Signs of blended ideologies have cropped up in lesser crimes, too. In a December 2016 vandalism incident in Chandler, Ariz., a menorah was twisted into a swastika. While stopping short of blaming the incident on white supremacists, the Washington Post noted that the swastika is “the symbol of the Nazi party that carried out the murder of 6 million Jews and of current-day hate groups.” It turned out that the swastika was created by a Black man named Clive Jamar Wilson and three unidentified minors. Swastika graffiti has also featured in the anti-Israel Boycott, Divestment, and Sanctions (BDS) movement, as at UC Davis in February 2015 and at Purdue and the University of Indiana in March 2016.

Anecdotal evidence from Europe suggests it is common for anti-Semitic expressions by Muslims or Arabs to employ Nazi motifs such as swastika graffiti or Hitler salutes. According to British Jewish community official Dave Rich, “Those British Muslims who verbally abuse British Jews on the street are more likely to shout ‘Heil Hitler’ than ‘Allahu akbar.’” 

Theoretically, combining Nazism and white supremacism with radical Islam is an awkward fit. The former are nearly always influenced by Christian identity, according to the ADL. Nazism considered Black people inferior, so Nazism’s appeal for Thomas and Wilson is difficult to understand. Yet, these ideologies coexist within many perpetrators.

What is behind this amalgamation?

During a Jan. 8, 2020, hearing before the U.S. Commission on International Religious Freedom, Elan Carr, the former special envoy to monitor and combat anti-Semitism, testified that neo-Nazis deliberately target urban Black Americans via the internet, to turn them against Jews. “They don’t do it as neo-Nazis,” Carr explained, “but they hide their identities and they’re putting forth materials specifically meant to poison African American-Jewish relations.”
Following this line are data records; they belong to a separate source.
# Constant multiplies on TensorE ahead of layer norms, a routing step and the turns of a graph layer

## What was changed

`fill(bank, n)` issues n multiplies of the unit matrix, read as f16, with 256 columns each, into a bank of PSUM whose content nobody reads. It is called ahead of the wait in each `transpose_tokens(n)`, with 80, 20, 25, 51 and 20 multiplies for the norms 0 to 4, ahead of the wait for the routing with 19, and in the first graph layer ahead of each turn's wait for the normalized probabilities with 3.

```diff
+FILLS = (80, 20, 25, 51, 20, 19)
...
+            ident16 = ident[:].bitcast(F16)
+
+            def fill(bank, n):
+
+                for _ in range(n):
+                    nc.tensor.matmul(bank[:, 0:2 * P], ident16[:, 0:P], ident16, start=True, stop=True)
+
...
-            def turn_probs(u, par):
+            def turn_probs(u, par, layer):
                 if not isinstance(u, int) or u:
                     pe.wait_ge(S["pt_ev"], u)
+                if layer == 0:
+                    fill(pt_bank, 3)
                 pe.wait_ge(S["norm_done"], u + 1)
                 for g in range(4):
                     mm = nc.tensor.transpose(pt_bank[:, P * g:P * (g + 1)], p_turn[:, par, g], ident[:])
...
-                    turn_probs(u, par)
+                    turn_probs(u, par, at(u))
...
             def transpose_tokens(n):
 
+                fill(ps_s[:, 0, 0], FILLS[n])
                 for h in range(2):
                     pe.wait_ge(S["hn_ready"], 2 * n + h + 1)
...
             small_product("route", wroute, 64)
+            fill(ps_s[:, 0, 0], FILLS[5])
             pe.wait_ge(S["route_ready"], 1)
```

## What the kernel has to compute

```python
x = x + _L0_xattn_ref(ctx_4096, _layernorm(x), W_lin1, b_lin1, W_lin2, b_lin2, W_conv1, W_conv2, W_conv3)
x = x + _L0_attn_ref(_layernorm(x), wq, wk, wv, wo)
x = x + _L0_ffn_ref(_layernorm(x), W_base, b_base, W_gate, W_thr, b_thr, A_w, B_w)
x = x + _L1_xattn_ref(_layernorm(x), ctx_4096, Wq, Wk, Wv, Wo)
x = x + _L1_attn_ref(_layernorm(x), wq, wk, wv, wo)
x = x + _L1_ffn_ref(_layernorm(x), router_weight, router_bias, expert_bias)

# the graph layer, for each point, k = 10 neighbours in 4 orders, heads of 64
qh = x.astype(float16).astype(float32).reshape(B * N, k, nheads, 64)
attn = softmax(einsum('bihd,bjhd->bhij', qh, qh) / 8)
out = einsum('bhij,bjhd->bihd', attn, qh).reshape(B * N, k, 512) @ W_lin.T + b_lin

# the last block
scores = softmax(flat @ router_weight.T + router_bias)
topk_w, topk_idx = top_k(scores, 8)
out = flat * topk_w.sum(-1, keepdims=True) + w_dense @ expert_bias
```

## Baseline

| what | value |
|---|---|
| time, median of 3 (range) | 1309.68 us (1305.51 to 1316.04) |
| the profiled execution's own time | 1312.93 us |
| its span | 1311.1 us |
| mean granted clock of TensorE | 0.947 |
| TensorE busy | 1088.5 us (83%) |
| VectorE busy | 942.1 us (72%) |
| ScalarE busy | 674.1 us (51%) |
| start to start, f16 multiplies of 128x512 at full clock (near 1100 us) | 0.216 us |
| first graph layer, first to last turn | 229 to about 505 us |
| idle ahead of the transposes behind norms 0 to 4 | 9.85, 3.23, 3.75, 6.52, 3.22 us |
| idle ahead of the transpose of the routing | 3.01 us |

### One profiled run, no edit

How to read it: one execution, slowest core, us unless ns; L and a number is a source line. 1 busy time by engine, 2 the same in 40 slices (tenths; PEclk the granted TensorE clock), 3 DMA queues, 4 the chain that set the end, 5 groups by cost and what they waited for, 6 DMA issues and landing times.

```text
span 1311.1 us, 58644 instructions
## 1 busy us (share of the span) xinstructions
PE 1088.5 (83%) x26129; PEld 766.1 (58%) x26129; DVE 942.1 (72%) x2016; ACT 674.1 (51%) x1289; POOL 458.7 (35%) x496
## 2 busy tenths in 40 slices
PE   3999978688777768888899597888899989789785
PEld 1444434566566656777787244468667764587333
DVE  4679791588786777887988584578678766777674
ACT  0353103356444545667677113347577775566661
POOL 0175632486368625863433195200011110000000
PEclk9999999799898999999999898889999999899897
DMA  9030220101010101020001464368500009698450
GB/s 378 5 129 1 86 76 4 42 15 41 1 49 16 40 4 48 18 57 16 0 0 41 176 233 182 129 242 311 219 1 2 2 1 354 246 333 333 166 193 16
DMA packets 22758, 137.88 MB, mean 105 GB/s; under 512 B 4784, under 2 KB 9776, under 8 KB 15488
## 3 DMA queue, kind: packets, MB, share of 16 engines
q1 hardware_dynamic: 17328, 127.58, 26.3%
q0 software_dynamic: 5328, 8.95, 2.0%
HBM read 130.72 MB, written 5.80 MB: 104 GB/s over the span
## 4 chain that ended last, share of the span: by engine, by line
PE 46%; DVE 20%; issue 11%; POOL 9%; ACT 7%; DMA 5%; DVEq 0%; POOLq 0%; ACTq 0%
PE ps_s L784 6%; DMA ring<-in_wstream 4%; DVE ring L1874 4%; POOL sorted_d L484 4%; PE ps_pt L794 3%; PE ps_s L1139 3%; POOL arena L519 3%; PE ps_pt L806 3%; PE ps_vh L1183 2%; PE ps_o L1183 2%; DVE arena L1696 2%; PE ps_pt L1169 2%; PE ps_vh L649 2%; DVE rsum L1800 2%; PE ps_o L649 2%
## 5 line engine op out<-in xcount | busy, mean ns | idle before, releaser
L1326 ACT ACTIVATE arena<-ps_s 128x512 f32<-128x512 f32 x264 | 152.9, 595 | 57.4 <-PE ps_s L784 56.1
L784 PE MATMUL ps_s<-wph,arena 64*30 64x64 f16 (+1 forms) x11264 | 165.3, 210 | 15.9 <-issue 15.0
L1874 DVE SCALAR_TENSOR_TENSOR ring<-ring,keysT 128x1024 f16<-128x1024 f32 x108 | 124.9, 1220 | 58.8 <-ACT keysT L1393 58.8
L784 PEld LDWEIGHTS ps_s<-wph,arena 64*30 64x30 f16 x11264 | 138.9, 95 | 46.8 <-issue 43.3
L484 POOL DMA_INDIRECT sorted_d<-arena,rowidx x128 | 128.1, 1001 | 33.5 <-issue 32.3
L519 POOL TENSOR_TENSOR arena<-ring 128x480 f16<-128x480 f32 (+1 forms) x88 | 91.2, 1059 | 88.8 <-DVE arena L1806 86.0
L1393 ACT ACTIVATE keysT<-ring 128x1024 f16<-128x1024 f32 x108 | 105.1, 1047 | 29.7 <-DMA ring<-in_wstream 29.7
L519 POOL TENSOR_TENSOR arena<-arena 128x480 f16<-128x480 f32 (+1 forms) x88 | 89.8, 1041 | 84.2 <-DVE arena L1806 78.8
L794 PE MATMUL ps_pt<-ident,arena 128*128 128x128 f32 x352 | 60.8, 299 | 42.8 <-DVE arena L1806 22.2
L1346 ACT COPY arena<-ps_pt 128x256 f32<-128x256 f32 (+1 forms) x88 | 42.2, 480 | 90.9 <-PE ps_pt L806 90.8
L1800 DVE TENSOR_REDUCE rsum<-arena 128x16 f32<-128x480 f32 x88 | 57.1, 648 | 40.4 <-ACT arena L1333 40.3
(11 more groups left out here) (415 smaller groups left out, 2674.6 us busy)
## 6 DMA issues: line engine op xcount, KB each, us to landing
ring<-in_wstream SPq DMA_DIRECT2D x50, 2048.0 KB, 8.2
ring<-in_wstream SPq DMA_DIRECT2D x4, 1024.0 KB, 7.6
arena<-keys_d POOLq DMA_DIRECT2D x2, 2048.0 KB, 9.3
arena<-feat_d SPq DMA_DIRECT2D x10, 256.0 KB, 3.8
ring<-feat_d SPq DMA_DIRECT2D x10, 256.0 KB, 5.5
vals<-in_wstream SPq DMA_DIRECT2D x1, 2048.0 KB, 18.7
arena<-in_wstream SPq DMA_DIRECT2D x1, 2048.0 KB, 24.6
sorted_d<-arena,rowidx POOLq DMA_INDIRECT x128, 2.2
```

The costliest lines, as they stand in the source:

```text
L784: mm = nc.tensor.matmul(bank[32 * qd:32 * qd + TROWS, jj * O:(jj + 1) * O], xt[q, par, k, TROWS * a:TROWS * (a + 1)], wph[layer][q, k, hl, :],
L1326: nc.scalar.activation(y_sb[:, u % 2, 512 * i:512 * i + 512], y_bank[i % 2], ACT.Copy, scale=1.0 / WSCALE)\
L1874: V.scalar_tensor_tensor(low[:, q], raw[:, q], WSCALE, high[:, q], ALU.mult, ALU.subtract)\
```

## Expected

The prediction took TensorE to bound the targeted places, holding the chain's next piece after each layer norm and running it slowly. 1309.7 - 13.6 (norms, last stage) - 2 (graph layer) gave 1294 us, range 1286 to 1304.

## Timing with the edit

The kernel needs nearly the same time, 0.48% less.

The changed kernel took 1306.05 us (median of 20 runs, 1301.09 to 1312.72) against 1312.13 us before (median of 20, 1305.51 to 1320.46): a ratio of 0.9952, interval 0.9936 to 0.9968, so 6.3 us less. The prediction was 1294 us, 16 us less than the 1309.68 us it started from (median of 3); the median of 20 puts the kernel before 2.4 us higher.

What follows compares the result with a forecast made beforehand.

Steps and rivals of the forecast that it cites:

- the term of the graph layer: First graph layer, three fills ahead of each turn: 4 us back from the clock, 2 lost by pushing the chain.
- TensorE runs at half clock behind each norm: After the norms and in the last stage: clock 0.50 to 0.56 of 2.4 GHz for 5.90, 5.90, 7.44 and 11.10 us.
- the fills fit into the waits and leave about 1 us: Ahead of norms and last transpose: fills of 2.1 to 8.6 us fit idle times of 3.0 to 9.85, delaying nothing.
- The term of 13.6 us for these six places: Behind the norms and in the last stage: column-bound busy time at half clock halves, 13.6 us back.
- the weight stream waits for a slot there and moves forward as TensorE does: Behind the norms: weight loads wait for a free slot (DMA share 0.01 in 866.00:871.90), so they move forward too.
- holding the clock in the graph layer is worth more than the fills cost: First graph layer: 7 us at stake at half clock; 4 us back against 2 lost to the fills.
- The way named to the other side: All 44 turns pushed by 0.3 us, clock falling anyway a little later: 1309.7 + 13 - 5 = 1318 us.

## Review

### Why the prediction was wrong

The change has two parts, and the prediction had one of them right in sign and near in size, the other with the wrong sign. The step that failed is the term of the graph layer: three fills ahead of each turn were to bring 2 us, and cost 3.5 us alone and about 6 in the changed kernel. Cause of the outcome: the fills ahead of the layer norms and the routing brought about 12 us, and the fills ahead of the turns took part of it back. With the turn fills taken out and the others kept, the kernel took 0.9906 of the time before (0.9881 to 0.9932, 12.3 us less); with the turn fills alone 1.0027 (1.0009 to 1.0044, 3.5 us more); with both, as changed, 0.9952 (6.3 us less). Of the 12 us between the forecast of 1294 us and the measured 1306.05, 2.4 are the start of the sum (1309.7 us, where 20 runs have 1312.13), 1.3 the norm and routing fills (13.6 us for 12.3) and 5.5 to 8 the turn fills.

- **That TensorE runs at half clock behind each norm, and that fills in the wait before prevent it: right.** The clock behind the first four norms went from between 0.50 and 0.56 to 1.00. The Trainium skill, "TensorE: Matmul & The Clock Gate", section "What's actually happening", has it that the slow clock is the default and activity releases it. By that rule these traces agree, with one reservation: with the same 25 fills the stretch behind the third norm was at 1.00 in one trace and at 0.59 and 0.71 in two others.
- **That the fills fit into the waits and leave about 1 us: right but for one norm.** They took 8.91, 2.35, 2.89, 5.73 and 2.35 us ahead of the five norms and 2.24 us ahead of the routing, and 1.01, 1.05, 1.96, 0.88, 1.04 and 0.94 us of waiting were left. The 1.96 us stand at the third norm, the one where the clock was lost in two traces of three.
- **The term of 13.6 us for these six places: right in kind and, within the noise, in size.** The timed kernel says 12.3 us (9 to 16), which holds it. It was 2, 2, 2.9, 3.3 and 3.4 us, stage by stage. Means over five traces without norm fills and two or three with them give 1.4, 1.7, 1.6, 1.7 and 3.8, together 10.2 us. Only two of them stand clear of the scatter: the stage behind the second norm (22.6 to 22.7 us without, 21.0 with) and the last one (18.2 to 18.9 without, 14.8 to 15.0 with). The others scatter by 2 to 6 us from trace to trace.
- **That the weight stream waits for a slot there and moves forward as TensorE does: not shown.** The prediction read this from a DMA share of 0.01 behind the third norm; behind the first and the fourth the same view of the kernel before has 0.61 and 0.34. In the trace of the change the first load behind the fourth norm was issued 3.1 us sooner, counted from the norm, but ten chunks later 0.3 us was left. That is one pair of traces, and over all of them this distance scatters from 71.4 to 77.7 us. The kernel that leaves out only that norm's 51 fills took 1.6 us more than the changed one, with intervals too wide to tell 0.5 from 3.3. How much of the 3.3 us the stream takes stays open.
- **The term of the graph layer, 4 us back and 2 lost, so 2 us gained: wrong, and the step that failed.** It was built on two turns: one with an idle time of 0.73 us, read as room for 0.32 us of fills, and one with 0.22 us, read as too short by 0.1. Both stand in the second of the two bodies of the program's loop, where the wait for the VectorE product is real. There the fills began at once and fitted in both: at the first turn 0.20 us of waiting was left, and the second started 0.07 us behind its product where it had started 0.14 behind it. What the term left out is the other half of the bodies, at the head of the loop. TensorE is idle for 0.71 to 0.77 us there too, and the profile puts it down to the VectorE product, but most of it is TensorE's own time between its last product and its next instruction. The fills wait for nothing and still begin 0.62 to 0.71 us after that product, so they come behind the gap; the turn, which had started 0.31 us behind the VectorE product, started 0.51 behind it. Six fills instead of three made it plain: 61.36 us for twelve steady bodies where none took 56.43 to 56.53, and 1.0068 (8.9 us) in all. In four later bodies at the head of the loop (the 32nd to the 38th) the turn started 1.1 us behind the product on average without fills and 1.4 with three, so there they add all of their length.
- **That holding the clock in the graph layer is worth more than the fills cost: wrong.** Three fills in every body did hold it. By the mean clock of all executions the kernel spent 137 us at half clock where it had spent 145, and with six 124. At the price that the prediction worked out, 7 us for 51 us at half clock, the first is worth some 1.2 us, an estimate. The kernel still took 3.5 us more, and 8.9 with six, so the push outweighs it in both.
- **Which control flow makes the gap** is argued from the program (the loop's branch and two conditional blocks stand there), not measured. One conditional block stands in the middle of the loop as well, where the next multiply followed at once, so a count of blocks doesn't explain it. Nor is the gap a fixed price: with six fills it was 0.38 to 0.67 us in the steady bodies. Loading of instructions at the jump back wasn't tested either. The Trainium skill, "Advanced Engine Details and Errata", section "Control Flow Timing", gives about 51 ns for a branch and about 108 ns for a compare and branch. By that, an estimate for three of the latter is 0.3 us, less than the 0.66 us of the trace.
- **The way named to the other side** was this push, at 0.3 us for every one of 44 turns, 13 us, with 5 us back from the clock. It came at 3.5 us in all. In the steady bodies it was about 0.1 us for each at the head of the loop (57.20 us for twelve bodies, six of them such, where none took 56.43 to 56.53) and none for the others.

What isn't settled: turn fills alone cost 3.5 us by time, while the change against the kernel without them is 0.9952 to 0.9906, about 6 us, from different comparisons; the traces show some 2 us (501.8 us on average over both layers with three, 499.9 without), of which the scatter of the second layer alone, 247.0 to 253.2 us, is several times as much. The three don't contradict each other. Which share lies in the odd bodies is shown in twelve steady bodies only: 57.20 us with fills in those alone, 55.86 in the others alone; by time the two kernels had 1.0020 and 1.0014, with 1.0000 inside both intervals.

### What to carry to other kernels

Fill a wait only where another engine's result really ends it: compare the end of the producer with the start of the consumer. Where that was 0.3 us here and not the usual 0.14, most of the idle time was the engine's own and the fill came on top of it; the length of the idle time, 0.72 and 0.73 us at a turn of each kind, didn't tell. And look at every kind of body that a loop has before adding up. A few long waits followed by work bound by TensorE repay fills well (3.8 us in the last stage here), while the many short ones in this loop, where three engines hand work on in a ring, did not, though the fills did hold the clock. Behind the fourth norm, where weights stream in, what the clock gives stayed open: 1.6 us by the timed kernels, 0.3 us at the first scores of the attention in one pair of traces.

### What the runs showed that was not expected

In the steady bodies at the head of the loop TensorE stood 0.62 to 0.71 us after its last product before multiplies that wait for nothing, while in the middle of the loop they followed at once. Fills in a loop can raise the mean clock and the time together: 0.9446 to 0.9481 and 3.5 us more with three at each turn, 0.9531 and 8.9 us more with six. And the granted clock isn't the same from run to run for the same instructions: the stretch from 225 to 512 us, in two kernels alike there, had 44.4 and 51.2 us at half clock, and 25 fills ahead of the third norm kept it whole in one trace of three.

Although ideology is the “glue,” former white supremacist Christian Piccolini suggested looking at extremism as a “search for identity, community and purpose. … I have worked with Black neo-Nazis … with Latino neo-Nazis … with Jewish mothers who … their sons are denying the Holocaust. They’ve found these movements because they’ve been accepted into them when maybe in other cases they were not accepted into society. … So they’ve forgotten who they are and what their history has gone through, in some cases, because the reward of feeling accepted is greater than the pain.”

Similarly, Ahmet Yayla of the George Washington University Program on Extremism, observed: “Only around 3 percent of my subjects became a member of that terrorist organization solely based on their ideologies,” but over 75 percent joined “because their friends or relatives kind of pulled them in.”

In this strange way, extremists’ hatred toward others is an outgrowth and expression of their search for warmth and understanding for themselves.

Johanna Markind is an attorney and writer in Philadelphia who worked for the U.S. Department of Justice from 2009 to 2015.